▶ _DATASET_:
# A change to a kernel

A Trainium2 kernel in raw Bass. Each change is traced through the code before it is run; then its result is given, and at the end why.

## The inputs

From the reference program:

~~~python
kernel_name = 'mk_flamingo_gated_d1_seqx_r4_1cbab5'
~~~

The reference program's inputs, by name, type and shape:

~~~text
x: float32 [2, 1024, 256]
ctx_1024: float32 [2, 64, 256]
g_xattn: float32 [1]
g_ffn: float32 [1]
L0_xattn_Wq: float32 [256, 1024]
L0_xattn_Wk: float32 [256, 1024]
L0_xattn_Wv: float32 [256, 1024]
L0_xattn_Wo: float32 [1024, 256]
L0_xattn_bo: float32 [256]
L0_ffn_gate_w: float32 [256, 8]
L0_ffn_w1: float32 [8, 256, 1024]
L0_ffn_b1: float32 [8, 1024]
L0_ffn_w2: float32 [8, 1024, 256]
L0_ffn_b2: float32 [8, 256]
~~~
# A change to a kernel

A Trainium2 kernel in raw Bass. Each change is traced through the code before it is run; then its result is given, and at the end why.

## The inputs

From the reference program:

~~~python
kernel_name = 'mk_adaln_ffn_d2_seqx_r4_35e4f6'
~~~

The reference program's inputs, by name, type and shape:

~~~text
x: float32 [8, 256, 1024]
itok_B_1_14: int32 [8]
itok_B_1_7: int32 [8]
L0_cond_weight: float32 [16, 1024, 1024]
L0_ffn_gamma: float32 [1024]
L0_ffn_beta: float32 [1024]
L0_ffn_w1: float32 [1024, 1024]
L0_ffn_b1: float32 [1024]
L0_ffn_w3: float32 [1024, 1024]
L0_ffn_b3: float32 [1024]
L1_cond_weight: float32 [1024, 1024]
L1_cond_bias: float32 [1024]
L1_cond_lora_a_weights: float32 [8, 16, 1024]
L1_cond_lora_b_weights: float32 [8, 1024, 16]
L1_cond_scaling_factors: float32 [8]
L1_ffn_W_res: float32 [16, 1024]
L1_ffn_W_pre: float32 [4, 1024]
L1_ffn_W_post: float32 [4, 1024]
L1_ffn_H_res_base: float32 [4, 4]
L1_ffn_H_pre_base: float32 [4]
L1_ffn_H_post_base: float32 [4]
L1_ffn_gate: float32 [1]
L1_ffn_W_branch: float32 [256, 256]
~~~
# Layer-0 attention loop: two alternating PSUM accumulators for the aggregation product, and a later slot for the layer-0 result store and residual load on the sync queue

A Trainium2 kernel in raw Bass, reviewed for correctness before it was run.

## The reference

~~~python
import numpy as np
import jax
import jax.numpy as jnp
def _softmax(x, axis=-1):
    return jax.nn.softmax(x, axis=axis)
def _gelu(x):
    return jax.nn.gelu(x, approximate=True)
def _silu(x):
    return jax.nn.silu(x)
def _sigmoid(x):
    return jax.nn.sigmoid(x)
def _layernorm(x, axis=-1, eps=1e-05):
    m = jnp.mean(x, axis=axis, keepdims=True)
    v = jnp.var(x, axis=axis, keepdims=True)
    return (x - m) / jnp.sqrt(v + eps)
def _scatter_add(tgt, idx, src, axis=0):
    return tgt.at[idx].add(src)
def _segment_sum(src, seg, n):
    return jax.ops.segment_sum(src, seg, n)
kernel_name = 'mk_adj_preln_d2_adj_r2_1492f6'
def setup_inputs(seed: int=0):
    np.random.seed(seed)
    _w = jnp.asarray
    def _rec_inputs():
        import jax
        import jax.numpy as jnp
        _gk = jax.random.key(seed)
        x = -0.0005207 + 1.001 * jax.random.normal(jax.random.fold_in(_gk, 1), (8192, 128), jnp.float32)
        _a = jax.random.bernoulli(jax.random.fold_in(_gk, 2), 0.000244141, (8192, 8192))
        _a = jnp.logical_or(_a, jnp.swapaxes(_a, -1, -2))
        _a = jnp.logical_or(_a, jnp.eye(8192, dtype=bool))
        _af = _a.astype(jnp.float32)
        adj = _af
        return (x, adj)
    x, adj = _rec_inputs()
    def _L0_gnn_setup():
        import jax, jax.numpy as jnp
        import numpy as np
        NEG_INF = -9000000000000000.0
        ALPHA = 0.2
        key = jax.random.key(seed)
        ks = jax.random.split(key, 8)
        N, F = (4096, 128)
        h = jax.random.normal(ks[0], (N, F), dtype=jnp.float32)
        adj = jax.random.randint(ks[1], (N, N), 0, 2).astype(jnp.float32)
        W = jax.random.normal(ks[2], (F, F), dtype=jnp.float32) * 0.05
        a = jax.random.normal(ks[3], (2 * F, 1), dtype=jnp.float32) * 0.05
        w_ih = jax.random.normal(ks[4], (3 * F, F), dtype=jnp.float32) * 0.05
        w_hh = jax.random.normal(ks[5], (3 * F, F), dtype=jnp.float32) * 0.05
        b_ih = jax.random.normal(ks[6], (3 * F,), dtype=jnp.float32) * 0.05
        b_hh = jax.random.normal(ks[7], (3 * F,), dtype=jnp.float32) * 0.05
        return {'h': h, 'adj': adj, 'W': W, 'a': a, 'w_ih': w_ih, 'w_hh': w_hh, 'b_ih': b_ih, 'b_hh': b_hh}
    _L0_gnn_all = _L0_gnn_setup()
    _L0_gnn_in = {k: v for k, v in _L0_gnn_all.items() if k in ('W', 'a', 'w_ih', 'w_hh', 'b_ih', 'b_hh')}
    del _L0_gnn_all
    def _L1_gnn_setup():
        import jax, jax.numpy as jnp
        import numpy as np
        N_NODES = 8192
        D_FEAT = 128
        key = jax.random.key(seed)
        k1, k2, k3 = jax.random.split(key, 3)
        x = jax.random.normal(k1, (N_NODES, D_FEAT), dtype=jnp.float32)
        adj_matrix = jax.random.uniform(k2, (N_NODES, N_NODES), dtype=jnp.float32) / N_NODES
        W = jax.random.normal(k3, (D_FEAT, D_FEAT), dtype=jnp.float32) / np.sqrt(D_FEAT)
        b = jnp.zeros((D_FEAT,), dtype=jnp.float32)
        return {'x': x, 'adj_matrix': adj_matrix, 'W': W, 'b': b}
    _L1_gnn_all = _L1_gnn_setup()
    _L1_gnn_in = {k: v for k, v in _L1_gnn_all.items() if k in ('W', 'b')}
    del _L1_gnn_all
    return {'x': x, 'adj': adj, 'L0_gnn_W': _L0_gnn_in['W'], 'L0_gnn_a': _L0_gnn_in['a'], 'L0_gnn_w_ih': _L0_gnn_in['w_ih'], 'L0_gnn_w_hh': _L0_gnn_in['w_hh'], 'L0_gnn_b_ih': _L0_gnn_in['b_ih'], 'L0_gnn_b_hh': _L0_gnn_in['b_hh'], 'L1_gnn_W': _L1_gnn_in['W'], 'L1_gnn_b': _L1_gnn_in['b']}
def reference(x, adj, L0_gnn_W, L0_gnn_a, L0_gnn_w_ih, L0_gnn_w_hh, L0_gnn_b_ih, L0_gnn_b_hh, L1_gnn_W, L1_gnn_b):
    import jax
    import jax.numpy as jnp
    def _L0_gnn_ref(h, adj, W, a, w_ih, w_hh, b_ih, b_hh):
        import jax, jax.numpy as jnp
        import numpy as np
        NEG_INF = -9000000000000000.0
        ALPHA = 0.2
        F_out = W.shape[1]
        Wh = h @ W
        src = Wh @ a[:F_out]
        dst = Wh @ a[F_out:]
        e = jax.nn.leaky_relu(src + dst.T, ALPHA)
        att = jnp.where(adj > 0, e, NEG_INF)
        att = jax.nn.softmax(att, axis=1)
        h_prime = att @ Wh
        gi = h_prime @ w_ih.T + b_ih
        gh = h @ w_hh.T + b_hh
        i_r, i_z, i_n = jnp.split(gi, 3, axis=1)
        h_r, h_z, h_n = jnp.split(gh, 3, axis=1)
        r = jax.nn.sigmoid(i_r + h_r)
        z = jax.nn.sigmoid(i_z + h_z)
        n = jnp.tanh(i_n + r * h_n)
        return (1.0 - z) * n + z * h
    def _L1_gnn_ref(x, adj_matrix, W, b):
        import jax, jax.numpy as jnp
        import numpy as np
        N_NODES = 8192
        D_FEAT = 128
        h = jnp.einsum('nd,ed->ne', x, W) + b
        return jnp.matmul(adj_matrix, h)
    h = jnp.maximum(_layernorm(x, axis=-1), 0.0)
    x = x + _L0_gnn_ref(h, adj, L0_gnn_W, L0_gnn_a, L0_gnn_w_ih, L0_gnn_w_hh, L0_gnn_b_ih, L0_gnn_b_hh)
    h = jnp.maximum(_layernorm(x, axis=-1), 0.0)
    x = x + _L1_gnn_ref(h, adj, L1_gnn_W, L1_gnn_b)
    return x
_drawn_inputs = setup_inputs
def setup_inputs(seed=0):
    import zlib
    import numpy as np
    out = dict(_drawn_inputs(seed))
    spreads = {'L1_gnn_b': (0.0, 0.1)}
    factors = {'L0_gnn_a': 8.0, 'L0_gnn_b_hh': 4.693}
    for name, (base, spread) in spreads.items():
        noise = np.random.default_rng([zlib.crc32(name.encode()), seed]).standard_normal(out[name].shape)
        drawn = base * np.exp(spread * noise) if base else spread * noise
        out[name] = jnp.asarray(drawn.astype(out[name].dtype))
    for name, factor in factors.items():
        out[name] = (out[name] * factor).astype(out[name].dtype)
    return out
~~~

▶ _AIM OF THE EXERCISE_: Nothing but the lines above from the one containing "b_hh = jax.random.normal(ks[7], (3" through the one containing "del _L0_gnn_all" should appear in the answer, each repeated exactly.

▶ _EXERCISE RESULT_:
        b_hh = jax.random.normal(ks[7], (3 * F,), dtype=jnp.float32) * 0.05
        return {'h': h, 'adj': adj, 'W': W, 'a': a, 'w_ih': w_ih, 'w_hh': w_hh, 'b_ih': b_ih, 'b_hh': b_hh}
    _L0_gnn_all = _L0_gnn_setup()
    _L0_gnn_in = {k: v for k, v in _L0_gnn_all.items() if k in ('W', 'a', 'w_ih', 'w_hh', 'b_ih', 'b_hh')}
    del _L0_gnn_all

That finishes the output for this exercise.